Initiated in 2006 by the ACM Council on Women in Computing (ACM-W), the Athena Lecturer Award celebrates women researchers who have made fundamental contributions to computer science. The award carries a cash prize of $25,000, with financial support provided by Google. The Athena Lecturer is invited to present a lecture at an ACM event. The award is named after Athena, the Greek goddess of wisdom. With her knowledge and sense of purpose, Athena epitomizes the strength, determination, and intelligence of the "Athena Lecturers." 

“Planning the motion of objects in a three-dimensional space has been a central challenge in the robotics field for a long time,” said ACM President Vicki L. Hanson. “Lydia Kavraki’s Probabilistic Roadmap Method has had a tremendous impact. It is now widely used in robotics applications in industry and is a foundational idea for numerous researchers in the field. She was then able to transfer the insights she discovered in robotics to bioinformatics and biomedicine, where she has also made important advances. Although Kavraki is being recognized with the Athena Lecturer Award for her research contributions, she has also been a generous mentor and strong role model for younger colleagues, especially women. In this way, her career exemplifies the award’s overarching goal of celebrating and supporting women in computing.”

Kavraki’s 1996 doctoral dissertation proposed the Probabilistic Roadmap Method (PRM), a technique to plan the motion of robots, which had been an enduring challenge in the field. The Probabilistic Roadmap Method was immediately hailed for its simple implementation and its ability to scale (that is, return reliable results when applied to increasingly large datasets). PRM and the subsequent advances on the original approach are now included as a fundamental tenet of motion planning in most robotics textbooks. Additionally, to aid in the dissemination of her research, Kavraki spearheaded an open source Open Motion Planning Library. The library has been used in more than 30 different robotics systems, and continues to receive new contributions from around the world.

Kavraki was also the first to recognize that the motion-planning techniques she was developing in robotics could be applied to great effect in biology and medicine.

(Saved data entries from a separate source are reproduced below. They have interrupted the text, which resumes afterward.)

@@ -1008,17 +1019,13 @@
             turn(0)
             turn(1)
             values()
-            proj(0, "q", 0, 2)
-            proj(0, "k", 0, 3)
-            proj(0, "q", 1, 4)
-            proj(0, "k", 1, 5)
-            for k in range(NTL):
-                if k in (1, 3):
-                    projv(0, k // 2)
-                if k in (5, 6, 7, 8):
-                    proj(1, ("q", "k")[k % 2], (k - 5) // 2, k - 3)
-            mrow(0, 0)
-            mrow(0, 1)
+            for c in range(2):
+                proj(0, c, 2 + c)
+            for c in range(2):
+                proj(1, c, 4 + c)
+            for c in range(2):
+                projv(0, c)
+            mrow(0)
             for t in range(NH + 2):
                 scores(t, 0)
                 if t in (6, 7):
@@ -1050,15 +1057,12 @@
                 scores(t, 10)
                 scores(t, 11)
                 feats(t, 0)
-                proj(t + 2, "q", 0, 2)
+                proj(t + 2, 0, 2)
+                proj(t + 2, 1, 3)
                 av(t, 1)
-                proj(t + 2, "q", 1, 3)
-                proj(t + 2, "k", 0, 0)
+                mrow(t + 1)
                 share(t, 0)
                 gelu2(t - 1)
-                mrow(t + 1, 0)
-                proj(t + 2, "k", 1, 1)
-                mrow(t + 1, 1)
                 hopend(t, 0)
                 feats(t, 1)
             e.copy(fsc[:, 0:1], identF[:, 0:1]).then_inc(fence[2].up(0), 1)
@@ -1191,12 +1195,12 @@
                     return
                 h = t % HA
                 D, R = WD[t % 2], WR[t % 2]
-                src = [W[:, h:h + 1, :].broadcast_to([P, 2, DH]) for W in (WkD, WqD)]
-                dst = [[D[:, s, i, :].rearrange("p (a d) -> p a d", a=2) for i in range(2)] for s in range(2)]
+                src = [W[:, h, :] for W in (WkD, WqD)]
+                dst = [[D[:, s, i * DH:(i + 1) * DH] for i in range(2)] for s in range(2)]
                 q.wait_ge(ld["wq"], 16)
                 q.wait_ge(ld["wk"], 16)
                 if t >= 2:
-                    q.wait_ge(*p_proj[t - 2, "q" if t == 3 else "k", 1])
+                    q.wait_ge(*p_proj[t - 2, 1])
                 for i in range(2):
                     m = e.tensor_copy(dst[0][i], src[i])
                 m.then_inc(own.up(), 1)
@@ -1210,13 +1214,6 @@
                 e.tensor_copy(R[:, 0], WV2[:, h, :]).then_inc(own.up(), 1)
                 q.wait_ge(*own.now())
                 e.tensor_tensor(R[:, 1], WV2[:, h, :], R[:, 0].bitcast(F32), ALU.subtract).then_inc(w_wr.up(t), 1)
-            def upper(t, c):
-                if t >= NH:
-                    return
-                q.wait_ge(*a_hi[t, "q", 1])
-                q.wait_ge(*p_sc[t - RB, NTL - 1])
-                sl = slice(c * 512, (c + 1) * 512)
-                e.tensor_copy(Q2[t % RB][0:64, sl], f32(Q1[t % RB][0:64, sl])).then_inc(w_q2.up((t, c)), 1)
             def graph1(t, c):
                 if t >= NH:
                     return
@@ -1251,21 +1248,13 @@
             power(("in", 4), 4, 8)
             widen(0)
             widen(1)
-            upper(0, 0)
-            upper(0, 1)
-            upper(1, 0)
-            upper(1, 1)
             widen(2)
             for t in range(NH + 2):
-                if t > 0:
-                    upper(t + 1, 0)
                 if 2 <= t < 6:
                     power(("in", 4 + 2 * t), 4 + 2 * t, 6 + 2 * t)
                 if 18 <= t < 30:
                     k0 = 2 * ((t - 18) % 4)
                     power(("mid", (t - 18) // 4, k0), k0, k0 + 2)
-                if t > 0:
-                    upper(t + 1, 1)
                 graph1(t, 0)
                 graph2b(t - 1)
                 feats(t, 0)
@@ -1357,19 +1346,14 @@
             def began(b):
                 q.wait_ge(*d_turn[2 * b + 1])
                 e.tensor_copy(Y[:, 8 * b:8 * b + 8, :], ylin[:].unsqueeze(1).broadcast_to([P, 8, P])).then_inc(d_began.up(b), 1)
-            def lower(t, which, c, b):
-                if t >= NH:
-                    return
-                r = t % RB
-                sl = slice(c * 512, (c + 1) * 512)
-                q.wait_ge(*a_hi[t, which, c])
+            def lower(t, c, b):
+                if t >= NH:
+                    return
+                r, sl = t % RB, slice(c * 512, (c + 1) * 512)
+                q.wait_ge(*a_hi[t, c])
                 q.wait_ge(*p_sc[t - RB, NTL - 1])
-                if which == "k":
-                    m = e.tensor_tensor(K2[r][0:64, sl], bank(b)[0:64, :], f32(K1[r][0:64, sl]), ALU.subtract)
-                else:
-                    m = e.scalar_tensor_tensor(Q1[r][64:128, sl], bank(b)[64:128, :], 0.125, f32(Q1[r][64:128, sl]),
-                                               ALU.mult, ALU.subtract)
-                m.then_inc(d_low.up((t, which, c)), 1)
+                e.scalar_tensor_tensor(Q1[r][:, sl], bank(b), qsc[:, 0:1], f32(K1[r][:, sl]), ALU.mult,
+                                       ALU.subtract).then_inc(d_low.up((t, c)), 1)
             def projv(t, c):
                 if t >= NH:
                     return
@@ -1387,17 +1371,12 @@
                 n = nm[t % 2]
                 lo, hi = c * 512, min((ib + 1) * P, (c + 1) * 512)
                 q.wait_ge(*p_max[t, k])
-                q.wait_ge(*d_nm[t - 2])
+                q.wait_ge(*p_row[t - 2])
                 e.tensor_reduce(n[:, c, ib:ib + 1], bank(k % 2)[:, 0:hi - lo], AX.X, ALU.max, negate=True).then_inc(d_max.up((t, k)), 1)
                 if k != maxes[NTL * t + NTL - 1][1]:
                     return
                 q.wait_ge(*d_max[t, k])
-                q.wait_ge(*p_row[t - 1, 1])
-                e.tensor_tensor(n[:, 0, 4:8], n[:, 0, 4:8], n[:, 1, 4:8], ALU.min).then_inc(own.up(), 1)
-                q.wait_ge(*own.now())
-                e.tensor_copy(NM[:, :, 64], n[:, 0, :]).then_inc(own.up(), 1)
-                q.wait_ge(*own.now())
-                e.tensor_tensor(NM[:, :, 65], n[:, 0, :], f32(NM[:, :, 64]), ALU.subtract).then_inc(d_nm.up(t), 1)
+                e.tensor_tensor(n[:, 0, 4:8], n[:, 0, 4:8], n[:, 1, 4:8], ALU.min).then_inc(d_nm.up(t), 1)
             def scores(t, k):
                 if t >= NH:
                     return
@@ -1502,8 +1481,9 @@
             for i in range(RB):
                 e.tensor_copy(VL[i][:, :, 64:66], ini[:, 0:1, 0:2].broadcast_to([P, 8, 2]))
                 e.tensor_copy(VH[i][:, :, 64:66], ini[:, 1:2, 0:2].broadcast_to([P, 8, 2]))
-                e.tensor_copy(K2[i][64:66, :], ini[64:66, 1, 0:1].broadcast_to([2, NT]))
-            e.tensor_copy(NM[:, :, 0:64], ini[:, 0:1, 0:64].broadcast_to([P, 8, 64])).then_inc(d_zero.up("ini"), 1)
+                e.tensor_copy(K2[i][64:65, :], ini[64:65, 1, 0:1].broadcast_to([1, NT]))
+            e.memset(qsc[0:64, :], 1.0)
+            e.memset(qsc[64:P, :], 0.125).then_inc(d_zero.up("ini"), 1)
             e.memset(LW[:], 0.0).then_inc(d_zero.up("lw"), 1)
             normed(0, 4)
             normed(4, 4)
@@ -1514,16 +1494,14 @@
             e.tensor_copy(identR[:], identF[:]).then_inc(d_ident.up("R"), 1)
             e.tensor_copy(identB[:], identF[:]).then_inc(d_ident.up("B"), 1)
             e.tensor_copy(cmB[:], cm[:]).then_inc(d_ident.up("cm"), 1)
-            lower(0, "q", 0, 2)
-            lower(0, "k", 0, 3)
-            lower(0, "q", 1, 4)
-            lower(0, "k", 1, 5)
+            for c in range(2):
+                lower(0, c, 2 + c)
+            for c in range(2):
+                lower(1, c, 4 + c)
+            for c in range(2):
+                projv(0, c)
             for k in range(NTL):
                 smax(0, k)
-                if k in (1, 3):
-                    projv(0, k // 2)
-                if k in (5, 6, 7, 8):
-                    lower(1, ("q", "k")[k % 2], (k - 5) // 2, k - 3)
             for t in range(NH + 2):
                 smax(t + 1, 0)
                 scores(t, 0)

She wrote new algorithms for the analysis of the motion, shape and flexibility of molecules that had a major impact on computational biology, as well as many subareas, including drug discovery and design. Recently, she has been developing structural methods to identify cross-reactivity hot spots in T-cells. The project has the potential to introduce safer immunotherapy treatments for cancer patients.

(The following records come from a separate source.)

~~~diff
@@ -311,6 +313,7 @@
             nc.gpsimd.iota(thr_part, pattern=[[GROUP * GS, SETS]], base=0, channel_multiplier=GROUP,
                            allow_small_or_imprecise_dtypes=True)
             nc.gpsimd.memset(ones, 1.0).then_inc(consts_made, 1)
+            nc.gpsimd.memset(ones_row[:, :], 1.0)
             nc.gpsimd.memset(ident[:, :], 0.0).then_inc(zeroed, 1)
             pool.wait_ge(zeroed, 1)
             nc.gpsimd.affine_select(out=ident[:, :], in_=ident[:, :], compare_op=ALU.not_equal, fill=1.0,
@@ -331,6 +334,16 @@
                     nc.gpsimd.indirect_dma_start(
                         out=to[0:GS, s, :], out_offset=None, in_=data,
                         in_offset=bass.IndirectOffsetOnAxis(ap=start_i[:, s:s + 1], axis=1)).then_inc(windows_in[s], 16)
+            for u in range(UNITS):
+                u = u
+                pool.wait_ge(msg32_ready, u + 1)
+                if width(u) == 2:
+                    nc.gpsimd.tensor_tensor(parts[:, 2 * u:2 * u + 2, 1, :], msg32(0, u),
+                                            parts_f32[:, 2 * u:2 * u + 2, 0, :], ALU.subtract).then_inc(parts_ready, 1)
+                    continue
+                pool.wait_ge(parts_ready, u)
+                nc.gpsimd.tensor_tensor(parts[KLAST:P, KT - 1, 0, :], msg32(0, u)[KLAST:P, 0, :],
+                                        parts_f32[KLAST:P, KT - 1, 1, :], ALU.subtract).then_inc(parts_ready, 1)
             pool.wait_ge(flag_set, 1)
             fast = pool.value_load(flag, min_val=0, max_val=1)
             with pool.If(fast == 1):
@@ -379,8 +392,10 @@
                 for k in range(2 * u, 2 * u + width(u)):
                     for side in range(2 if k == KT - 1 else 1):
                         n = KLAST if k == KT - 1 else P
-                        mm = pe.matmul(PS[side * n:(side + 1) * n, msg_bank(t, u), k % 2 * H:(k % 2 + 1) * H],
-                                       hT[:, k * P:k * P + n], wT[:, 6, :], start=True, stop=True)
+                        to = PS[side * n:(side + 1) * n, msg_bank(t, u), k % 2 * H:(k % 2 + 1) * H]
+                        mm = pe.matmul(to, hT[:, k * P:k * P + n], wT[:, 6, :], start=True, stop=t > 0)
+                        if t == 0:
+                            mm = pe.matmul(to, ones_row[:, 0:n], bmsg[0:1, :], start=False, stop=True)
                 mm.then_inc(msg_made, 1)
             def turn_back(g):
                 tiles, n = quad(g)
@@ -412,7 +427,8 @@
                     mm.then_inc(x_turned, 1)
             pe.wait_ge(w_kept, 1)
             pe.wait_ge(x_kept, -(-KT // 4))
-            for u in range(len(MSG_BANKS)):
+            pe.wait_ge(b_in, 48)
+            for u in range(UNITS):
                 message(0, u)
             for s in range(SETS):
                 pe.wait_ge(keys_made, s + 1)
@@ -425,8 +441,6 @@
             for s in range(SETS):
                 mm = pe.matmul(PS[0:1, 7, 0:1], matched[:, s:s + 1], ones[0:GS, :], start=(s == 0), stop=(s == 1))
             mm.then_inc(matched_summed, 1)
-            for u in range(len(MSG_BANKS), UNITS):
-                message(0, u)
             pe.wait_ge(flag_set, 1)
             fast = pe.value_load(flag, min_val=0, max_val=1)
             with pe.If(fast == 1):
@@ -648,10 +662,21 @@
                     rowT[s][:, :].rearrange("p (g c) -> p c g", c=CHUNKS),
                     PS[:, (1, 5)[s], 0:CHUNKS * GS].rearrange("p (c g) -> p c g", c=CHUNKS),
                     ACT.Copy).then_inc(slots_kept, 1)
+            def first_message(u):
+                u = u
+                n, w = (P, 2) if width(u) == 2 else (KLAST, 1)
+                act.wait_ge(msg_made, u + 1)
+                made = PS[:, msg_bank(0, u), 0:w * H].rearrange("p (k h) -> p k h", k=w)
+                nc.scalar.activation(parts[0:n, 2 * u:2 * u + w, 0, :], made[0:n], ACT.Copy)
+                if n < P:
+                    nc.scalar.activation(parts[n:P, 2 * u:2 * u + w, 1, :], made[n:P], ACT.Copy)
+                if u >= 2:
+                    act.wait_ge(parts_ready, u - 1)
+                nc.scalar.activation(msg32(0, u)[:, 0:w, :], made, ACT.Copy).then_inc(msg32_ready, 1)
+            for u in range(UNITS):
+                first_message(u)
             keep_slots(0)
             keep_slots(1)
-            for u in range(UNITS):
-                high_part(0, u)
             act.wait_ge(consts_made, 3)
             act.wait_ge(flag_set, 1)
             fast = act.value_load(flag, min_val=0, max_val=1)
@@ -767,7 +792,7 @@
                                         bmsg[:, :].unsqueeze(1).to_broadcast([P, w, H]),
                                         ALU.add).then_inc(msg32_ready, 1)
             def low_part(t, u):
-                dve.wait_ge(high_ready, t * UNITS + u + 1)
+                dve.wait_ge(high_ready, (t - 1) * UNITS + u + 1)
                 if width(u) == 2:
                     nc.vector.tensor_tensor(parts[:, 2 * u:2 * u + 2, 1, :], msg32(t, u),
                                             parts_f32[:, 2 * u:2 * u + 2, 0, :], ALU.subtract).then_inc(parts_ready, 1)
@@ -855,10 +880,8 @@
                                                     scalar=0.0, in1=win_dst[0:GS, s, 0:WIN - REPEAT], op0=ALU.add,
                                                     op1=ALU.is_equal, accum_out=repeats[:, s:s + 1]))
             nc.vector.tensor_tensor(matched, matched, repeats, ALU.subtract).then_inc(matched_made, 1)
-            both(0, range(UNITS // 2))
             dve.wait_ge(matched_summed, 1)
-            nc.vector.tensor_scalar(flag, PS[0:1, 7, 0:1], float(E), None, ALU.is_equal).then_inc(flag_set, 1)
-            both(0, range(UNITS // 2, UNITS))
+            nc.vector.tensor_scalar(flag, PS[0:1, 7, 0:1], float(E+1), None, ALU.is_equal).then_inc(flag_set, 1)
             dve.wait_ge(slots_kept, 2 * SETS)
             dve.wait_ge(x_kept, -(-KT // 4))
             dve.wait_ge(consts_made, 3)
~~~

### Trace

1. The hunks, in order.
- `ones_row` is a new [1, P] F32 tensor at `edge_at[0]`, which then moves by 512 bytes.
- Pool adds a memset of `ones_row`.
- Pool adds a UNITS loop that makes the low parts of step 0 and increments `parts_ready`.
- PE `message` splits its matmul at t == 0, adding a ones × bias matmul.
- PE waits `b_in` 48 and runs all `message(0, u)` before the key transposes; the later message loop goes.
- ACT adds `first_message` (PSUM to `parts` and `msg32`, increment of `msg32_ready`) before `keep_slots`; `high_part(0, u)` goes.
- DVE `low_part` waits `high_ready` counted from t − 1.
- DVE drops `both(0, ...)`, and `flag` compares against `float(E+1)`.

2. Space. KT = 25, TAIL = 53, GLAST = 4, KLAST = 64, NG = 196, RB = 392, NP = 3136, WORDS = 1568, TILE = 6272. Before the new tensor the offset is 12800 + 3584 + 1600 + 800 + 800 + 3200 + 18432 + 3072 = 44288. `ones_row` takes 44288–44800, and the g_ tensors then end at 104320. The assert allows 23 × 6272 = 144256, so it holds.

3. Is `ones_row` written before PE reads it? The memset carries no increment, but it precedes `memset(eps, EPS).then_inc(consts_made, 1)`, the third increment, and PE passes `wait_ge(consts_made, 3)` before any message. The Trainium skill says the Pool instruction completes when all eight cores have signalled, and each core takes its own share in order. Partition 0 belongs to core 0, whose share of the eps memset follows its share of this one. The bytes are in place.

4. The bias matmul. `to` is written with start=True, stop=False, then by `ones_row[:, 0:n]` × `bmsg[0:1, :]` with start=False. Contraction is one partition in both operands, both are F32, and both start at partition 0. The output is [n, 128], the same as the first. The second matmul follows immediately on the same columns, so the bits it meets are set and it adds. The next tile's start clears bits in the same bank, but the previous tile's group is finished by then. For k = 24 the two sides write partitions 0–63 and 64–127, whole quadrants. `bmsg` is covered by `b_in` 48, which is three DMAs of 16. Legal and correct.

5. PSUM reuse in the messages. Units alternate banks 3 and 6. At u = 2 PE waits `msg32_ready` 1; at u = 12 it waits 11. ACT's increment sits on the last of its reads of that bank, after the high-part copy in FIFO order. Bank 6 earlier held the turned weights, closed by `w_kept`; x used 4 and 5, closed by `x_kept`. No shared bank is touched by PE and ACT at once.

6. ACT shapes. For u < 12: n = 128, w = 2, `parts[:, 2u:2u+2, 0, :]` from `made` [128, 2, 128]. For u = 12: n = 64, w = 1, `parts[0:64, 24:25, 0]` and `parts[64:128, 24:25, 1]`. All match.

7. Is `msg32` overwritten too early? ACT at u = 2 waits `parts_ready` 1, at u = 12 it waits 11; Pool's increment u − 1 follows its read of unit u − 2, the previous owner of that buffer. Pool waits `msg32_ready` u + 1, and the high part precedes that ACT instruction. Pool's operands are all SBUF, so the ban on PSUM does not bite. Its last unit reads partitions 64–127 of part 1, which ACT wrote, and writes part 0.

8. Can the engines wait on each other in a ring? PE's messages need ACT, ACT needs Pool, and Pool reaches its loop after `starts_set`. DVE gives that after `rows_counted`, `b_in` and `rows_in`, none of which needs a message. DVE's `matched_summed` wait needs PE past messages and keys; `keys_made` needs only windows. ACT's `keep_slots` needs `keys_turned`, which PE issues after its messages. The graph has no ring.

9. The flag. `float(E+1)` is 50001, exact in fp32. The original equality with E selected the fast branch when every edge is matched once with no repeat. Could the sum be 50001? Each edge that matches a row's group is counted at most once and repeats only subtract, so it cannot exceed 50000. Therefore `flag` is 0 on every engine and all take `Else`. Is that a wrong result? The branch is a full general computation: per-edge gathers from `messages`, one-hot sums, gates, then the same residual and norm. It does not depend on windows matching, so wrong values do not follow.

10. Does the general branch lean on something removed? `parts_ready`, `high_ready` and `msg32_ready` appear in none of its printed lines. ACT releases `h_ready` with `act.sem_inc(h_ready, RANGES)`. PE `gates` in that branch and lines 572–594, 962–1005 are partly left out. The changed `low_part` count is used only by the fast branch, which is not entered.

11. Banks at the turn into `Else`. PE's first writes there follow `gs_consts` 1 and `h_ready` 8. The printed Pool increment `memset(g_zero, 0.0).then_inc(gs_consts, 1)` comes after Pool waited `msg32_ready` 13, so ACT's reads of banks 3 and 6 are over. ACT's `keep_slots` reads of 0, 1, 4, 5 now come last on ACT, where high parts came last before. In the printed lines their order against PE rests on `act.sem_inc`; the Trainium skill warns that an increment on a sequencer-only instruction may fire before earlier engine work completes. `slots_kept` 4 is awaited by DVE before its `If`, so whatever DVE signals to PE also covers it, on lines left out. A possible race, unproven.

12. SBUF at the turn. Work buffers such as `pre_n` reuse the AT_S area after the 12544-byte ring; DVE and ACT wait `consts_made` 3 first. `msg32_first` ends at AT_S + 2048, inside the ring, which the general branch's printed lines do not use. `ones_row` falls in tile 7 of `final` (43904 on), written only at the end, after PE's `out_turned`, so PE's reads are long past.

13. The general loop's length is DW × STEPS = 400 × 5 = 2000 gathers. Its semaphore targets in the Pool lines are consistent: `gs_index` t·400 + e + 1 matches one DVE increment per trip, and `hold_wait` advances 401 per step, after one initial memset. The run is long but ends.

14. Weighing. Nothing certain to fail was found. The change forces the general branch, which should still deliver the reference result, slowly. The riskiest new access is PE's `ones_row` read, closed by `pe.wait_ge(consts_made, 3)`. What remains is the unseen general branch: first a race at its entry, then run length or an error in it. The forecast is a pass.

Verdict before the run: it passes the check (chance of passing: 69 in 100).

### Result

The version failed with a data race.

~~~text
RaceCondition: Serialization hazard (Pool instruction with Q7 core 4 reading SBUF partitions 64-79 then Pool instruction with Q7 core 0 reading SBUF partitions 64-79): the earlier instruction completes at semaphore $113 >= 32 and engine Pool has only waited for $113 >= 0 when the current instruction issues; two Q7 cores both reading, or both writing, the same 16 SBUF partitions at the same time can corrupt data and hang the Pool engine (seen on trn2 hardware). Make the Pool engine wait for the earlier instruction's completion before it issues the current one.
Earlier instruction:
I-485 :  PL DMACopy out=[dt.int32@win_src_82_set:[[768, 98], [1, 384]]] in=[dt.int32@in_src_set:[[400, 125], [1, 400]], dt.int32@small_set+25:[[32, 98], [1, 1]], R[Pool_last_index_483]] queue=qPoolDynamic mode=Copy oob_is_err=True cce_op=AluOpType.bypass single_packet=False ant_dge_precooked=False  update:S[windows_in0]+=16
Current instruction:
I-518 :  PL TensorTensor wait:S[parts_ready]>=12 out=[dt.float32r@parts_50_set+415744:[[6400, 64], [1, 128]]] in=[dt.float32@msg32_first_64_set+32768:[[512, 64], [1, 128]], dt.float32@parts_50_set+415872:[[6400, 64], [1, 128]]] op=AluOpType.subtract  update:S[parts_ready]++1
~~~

In another exciting project that takes her research to new heights, Kavraki has been working with NASA on Robonaut 2 (R2), a humanoid robot with formidable mechanical capability and capacity to work in human-occupied environments. It is anticipated that R2s will help humans in spaceship inspection and maintenance, caretaking tasks in future long missions, and space exploration. The variety of ways in which the robot will need to move, as well as NASA’s hopes that R2 will perform dexterous manipulation—that is, complete delicate tasks with its hands—will require leading-edge motion-planning technology. R2 was expected to be deployed at the International Space Station later in 2017.

Lydia Kavraki will formally receive the 2017-2018 ACM Athena Lecturer Award at ACM's annual Awards Banquet on June 24, 2017 in San Francisco, California.